В итоге она отвергнет и то и другое, ибо тянется к «замечательным людям», «героям». В качестве такового Берсенев приводит с собой болгарина Инсарова, борющегося за освобождение своей родины от турецкого ига. Это человек действия, причем действия не индивидуального, а коллективного, гражданского, то есть типаж, пока незнакомый России. Она выбирает именно его – словно в предчувствии тех перемен, которые сулит заглавие романа; в ее лице сама Россия пленилась этим столь недостающим ей типом. Так прочитывалась идейная подоплека книги уже первыми ее критиками.
Иначе говоря, все трое мужчин изначально расшифровывались современниками как схема, воплощение предписанных им амплуа. Между тем, на наш взгляд, и внешность их, и характеры, и высказывания выстраиваются еще и в другие системы смысловых оппозиций. Начнем с пары Берсенев – Шубин:
Один, на вид лет двадцати трех, высокого роста, черномазый, с острым и немного кривым носом, высоким лбом и сдержанною улыбкой на широких губах, лежал на спине и задумчиво глядел вдаль, слегка прищурив свои небольшие серые глазки; другой лежал на груди, подперев обеими руками кудрявую белокурую голову, и тоже глядел куда-то вдаль. Он был тремя годами старше своего товарища, но казался гораздо моложе; усы его едва пробились, и на подбородке вился легкий пух. Было что-то детски-миловидное, что-то привлекательно-изящное в мелких чертах его свежего, круглого лица, в его сладких, карих глазах, красивых, выпуклых губках и белых ручках. Все в нем дышало счастливою веселостью здоровья, дышало молодостью – беспечностью, самонадеянностью, избалованностью, прелестью молодости. Он и поводил глазами, и улыбался, и подпирал голову, как это делают мальчики, которые знают, что на них охотно заглядываются. На нем было просторное белое пальто вроде блузы; голубой платок охватывал его тонкую шею, измятая соломенная шляпа валялась в траве возле него.
В сравнении с ним его товарищ казался стариком, и никто бы не подумал, глядя на его угловатую фигуру, что и он наслаждается, что и ему хорошо. Он лежал неловко; его большая, кверху широкая, книзу заостренная голова неловко сидела на длинной шее; неловкость сказывалась в самом положении его рук, его туловища, плотно охваченного коротким черным сюртучком, его длинных ног с поднятыми коленями, подобных задним ножкам стрекозы[100]. Звали его Андреем Петровичем Берсеневым; его товарищ, белокурый молодой человек, прозывался Шубиным, Павлом Яковлевичем (3, 7–8 и сл.[101]).

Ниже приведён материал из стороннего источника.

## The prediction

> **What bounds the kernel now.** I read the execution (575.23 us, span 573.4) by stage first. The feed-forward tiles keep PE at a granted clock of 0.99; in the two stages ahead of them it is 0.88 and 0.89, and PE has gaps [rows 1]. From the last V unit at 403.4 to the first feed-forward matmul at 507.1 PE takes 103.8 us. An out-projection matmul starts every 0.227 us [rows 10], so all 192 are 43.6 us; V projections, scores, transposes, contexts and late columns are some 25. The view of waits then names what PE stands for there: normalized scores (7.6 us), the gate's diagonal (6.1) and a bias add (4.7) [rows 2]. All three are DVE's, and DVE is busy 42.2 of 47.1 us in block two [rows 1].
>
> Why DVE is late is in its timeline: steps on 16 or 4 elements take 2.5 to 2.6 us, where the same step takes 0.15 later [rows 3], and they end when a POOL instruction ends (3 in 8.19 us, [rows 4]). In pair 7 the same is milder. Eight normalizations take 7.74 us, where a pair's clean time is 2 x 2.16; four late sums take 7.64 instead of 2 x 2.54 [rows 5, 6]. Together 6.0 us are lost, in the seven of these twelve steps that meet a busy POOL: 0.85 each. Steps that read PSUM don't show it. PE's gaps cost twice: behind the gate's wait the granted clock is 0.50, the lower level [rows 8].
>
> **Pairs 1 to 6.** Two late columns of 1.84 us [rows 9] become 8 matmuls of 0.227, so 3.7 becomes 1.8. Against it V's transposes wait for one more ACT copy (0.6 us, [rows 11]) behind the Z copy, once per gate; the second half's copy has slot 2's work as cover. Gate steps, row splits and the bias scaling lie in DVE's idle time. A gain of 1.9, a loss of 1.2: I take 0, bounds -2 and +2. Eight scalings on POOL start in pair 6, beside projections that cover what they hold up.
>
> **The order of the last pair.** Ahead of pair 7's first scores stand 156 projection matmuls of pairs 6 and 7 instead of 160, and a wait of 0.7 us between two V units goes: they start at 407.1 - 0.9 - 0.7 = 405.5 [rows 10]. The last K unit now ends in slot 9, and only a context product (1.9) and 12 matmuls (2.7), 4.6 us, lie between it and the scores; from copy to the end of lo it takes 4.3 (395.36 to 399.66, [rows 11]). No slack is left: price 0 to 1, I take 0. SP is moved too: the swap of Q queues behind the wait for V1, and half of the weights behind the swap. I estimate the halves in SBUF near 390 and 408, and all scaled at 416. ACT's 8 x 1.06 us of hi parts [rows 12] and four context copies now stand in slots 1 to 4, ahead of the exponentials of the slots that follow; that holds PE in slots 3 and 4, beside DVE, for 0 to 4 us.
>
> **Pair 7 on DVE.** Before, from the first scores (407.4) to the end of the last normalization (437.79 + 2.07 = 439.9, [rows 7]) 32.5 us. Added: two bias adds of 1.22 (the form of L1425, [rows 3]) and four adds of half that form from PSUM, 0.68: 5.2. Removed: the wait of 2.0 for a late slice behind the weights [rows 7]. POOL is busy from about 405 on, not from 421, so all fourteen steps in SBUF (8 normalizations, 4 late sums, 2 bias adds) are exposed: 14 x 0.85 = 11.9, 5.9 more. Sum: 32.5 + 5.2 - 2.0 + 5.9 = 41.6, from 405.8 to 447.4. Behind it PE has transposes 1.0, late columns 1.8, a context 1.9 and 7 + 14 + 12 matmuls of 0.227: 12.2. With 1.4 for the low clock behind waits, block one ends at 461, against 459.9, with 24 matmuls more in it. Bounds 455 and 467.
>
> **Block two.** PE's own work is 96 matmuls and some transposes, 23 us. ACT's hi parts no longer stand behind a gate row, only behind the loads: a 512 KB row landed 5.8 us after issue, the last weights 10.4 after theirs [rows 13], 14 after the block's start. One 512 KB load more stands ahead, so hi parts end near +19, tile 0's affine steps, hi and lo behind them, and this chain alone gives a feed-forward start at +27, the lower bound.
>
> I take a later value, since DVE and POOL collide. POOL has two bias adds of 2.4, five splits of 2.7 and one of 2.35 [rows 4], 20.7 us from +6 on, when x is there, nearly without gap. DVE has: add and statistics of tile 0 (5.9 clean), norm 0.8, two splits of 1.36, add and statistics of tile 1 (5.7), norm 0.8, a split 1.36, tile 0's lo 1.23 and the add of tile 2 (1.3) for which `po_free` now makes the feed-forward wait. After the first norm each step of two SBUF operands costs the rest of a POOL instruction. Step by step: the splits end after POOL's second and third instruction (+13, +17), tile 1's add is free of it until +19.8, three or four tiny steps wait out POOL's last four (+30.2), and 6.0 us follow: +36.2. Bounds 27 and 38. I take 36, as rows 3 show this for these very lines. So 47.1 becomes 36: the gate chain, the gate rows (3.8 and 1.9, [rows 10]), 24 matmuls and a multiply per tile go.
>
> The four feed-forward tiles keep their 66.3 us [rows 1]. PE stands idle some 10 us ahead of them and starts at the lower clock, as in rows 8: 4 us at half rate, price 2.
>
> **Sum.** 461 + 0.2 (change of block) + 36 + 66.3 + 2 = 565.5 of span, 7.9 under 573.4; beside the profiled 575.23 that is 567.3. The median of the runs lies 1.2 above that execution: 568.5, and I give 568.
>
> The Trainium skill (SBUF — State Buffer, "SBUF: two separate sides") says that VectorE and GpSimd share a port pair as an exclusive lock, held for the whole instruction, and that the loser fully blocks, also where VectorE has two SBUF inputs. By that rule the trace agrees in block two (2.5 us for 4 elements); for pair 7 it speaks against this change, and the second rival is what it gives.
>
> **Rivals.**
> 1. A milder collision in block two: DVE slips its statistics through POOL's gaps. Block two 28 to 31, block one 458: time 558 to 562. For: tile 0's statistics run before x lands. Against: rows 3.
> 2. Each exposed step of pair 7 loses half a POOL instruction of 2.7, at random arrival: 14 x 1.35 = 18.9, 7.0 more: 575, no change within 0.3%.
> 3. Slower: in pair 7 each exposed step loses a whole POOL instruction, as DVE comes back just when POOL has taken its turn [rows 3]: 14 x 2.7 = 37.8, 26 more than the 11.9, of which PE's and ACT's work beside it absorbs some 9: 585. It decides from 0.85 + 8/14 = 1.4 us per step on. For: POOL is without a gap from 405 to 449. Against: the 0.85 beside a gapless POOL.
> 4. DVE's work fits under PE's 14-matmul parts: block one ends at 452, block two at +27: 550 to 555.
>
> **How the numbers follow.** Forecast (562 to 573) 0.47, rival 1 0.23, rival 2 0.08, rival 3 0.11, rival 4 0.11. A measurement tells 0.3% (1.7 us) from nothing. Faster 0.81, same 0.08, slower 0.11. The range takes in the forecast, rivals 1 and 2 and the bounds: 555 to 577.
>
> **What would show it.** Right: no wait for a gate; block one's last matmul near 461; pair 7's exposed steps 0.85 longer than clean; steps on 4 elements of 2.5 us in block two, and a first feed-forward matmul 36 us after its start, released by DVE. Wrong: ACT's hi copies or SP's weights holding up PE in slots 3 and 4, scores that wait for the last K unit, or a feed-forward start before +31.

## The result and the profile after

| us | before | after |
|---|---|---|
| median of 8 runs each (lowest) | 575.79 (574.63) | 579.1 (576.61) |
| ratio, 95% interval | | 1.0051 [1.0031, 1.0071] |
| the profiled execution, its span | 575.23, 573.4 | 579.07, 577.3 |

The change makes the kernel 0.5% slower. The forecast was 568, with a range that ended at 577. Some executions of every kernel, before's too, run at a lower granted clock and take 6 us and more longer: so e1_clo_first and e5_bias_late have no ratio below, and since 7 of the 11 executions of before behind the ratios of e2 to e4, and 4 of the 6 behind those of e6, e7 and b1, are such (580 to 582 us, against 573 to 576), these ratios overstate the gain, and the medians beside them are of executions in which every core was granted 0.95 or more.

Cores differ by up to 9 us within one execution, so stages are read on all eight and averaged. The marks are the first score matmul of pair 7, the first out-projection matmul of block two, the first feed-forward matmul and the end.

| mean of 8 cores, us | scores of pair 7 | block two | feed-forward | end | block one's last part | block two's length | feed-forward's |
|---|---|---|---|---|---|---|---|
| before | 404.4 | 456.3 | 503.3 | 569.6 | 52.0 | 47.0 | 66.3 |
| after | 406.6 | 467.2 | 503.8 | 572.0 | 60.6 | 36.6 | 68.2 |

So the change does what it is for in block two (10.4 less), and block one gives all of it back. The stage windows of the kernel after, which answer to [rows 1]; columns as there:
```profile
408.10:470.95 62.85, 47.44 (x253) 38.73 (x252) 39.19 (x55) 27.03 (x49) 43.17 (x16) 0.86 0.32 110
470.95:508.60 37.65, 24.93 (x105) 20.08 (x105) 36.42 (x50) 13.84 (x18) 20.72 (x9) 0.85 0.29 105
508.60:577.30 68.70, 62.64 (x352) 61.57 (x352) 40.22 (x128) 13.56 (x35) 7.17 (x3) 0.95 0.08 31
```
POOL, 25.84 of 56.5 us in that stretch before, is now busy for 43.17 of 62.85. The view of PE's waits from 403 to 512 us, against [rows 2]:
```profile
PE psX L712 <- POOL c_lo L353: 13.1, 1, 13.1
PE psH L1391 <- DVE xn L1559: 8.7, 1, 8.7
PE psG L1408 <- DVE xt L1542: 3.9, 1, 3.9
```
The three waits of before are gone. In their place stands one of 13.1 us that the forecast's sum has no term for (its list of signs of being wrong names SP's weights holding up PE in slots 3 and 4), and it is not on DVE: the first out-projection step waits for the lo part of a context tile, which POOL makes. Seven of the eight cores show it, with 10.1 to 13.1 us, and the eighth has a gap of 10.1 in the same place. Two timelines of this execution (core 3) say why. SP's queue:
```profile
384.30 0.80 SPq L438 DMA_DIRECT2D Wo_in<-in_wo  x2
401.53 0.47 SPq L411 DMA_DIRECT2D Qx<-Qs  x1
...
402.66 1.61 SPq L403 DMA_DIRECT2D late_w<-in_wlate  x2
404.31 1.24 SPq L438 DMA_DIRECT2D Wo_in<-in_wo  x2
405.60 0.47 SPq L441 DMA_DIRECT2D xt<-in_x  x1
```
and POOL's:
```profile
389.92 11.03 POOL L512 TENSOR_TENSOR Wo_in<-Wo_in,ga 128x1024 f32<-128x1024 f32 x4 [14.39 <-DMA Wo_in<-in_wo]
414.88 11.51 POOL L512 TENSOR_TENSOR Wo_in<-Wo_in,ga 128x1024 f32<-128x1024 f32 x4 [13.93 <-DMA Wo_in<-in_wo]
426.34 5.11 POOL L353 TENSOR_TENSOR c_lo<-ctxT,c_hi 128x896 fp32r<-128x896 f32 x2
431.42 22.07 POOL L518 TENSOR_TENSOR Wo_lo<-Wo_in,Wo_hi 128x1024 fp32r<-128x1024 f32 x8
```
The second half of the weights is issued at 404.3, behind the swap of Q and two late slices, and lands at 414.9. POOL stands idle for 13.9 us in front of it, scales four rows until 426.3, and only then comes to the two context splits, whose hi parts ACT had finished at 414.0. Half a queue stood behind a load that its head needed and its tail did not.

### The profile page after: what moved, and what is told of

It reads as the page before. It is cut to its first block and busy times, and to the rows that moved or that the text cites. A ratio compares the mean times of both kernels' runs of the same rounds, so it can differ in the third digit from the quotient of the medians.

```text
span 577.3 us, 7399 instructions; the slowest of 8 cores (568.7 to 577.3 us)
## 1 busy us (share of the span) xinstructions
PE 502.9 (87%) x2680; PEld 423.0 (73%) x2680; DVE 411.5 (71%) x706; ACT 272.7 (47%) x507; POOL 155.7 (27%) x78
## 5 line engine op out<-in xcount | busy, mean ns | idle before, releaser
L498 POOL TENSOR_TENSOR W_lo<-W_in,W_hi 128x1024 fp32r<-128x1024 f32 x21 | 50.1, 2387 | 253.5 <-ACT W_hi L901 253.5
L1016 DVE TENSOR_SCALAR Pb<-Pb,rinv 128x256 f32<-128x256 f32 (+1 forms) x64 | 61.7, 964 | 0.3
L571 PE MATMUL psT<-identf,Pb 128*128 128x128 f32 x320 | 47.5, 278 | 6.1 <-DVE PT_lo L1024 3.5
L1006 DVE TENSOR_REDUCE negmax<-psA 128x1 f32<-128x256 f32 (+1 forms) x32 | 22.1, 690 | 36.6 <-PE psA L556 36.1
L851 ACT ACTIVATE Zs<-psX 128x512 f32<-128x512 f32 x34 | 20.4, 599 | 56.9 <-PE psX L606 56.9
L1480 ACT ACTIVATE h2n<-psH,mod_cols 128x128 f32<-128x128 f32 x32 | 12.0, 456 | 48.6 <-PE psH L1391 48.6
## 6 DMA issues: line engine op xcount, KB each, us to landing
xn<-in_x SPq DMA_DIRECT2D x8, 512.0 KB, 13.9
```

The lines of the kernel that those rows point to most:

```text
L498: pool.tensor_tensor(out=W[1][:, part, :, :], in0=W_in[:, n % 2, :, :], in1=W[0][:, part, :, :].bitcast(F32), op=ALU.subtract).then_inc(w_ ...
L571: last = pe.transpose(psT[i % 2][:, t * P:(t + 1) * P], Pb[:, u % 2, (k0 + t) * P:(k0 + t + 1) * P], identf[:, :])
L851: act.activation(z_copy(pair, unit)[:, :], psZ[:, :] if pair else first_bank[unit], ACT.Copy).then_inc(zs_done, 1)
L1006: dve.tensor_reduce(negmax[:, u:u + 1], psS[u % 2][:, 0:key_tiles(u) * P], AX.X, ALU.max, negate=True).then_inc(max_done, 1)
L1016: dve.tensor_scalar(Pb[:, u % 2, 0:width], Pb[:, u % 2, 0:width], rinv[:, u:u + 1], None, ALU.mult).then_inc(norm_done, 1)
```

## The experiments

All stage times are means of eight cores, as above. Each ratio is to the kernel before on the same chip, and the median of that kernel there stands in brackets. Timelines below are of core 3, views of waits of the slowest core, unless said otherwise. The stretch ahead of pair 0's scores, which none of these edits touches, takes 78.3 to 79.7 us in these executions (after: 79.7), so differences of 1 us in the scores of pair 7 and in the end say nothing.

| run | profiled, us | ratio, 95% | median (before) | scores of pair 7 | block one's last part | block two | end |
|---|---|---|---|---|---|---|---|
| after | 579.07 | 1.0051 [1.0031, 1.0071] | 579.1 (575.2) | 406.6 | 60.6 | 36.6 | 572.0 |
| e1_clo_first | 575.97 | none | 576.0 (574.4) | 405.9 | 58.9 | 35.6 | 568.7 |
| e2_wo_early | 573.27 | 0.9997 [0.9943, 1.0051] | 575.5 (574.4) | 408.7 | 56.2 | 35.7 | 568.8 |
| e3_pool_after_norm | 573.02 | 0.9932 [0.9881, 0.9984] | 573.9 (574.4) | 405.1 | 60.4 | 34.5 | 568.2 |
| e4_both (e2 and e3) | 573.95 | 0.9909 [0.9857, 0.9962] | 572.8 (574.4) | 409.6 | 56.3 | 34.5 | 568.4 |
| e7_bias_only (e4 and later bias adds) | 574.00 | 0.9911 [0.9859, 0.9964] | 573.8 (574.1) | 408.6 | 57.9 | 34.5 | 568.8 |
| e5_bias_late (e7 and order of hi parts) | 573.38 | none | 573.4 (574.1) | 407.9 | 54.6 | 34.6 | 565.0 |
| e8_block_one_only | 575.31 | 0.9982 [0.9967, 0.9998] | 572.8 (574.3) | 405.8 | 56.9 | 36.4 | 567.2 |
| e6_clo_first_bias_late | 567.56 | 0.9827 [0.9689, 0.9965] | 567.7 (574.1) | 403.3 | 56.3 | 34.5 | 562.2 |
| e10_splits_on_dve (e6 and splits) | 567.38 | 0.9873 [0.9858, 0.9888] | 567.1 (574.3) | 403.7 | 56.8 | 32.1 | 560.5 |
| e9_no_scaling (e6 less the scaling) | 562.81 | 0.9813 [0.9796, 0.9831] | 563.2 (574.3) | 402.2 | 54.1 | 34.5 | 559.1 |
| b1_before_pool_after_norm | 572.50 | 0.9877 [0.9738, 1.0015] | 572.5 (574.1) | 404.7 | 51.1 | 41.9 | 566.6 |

Шубин и Берсенев противопоставлены здесь по возрасту (биологическому, а не паспортному): как персонаж молодой, даже «мальчик», – и старообразный («казался стариком»); противопоставлены по габаритам: как «мелкий» – и «высокий», «широкий», «большой», «длинный»; по цвету волос: как «белокурый» – и «черномазый»; по цвету глаз: «карих» – и «серых»; по общему абрису: как «округлый» – и «острый», «заостренный»; по цвету одежды: как «белый», «голубой» – и «черный»; по ее покрою: как «просторный» – «плотно охваченный»; по цвету рук: «белых» (даже не рук, а «ручек») – и «красных».
По оценкам внешности один «детски-миловидный», «привлекательно-изящный», другой – «неловкий», «угловатый», «неуклюжий», «кривой», «смешной».

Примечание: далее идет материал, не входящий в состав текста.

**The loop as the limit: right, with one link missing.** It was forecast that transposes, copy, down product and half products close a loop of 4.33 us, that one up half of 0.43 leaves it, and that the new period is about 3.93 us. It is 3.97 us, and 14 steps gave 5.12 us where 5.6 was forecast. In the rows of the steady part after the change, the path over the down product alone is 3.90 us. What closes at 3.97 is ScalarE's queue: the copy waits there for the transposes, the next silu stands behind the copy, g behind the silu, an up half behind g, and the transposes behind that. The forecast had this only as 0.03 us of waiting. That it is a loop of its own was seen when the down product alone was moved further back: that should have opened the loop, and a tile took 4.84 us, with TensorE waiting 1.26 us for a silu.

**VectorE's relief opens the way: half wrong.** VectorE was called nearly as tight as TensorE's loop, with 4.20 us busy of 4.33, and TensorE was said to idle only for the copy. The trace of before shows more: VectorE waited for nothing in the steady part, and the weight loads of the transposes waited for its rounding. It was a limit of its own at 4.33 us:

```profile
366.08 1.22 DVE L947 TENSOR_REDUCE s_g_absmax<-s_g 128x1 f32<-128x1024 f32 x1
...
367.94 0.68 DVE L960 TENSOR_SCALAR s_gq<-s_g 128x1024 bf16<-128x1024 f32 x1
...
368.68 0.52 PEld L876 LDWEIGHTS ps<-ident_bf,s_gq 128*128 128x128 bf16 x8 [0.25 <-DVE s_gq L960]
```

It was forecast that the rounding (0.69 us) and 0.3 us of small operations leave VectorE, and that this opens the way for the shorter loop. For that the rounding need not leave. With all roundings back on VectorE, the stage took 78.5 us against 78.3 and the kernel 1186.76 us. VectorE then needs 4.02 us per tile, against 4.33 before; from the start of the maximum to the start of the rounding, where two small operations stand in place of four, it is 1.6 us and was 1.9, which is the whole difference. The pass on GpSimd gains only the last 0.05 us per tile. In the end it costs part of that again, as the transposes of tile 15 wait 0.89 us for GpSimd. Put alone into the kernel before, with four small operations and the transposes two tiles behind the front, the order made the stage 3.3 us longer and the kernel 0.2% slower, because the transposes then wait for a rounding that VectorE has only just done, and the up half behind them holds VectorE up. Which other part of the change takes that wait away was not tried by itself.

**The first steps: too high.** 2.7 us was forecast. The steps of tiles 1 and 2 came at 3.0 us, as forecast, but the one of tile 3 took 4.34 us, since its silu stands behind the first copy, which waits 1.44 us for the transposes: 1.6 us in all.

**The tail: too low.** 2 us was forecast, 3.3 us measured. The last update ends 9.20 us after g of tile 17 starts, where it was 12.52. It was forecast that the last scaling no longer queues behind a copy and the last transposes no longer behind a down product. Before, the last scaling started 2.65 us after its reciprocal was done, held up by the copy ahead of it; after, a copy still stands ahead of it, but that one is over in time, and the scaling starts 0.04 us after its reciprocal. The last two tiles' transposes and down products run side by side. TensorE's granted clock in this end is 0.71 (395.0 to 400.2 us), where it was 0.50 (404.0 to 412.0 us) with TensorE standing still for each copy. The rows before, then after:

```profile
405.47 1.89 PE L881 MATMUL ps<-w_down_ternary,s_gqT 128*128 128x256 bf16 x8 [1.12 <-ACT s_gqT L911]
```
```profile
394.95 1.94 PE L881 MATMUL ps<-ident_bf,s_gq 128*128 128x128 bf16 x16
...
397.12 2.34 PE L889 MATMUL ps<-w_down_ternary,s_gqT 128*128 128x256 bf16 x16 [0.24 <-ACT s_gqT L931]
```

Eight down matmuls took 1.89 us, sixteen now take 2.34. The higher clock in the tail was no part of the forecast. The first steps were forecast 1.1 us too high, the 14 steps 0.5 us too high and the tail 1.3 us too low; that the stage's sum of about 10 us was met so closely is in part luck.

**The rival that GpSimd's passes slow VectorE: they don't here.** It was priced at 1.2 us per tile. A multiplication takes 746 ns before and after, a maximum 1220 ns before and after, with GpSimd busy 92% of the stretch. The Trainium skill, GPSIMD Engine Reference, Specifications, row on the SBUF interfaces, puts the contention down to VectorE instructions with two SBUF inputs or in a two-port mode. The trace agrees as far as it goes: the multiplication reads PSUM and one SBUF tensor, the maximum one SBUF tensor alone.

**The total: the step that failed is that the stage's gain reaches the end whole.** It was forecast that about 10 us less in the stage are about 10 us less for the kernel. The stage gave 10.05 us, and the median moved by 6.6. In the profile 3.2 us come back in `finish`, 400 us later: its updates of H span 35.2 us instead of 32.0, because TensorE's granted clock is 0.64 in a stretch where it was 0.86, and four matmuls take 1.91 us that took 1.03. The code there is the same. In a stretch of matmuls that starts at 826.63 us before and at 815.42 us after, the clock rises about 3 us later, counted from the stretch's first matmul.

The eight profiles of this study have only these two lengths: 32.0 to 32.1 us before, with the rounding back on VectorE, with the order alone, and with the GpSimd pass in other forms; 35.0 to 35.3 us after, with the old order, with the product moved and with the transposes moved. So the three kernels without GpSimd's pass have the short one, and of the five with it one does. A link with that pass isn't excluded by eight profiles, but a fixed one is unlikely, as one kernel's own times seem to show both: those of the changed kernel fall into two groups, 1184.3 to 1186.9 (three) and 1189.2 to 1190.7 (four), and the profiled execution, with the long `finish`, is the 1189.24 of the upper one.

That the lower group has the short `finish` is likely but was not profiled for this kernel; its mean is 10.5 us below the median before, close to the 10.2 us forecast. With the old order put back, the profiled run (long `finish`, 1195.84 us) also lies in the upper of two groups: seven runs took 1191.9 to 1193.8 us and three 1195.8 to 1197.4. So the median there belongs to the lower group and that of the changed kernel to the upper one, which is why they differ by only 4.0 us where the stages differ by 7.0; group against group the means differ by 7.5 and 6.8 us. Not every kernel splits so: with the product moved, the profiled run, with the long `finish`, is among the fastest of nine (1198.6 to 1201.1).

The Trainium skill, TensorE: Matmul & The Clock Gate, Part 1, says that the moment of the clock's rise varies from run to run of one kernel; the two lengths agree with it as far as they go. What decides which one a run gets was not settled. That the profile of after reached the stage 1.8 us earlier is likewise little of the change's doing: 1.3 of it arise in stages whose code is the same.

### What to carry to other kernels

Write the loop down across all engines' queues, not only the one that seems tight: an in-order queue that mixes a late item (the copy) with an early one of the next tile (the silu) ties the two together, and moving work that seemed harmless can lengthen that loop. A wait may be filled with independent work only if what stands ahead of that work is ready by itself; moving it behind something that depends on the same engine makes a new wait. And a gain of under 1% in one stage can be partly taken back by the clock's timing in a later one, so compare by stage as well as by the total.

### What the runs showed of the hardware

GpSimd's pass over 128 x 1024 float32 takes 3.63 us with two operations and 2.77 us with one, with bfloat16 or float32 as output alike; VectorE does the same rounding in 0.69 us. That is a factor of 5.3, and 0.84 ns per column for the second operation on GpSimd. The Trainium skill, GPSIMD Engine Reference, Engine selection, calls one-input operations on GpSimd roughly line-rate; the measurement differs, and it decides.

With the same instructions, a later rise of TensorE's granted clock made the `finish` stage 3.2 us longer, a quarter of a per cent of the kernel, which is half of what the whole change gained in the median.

По характеру они различаются еще резче. Шубин: «Все в нем дышало счастливою веселостью здоровья, дышало молодостью – беспечностью, самонадеянностью, избалованностью, прелестью молодости»; и «легкий пух» на его подбородке как бы придает «легкость» всему облику героя. Не таков Берсенев: «никто бы не подумал, глядя на его угловатую фигуру, что и он наслаждается, что и ему хорошо». По контрасту, читатель проецирует на образ Берсенева «тяжесть», хотя слово это и не сказано. В характеристике Шубина также участвуют слова «сладкий» и «выпуклый» («сладкие, выпуклые глаза»). По контрасту к этой «сладости» читатель должен спроецировать на Берсенева «горечь», но только гораздо ниже в тексте появится фраза: «Горько было Андрею Петровичу, и не шел ему в голову Раумер» (3, 84). Контрастом к выпуклым глазам, а шире – метафорической «выпуклости», то есть активной, самоуверенной жизненной установке Шубина, читатель вправе предположить «вогнутость». Хотя это слово в тексте не упоминается, оно могло бы служить превосходной метафорой для характера Берсенева. Действительно, перед нами полярные психологические типы: легкий и тяжелый, счастливый и несчастный, экстравертный и интравертный, «выпуклый», активный, и «вогнутый», страдательный. То же в речи персонажей: Шубин речист, а Берсенев мало того что пришепетывает, но и говорит мало и затрудненно: он «выражался неловко, с запинками, без нужды разводя руками». Видимо, его самовыражению мешает какой-то психологический дефект, какая-то неуверенность, в противоположность самонадеянности Шубина.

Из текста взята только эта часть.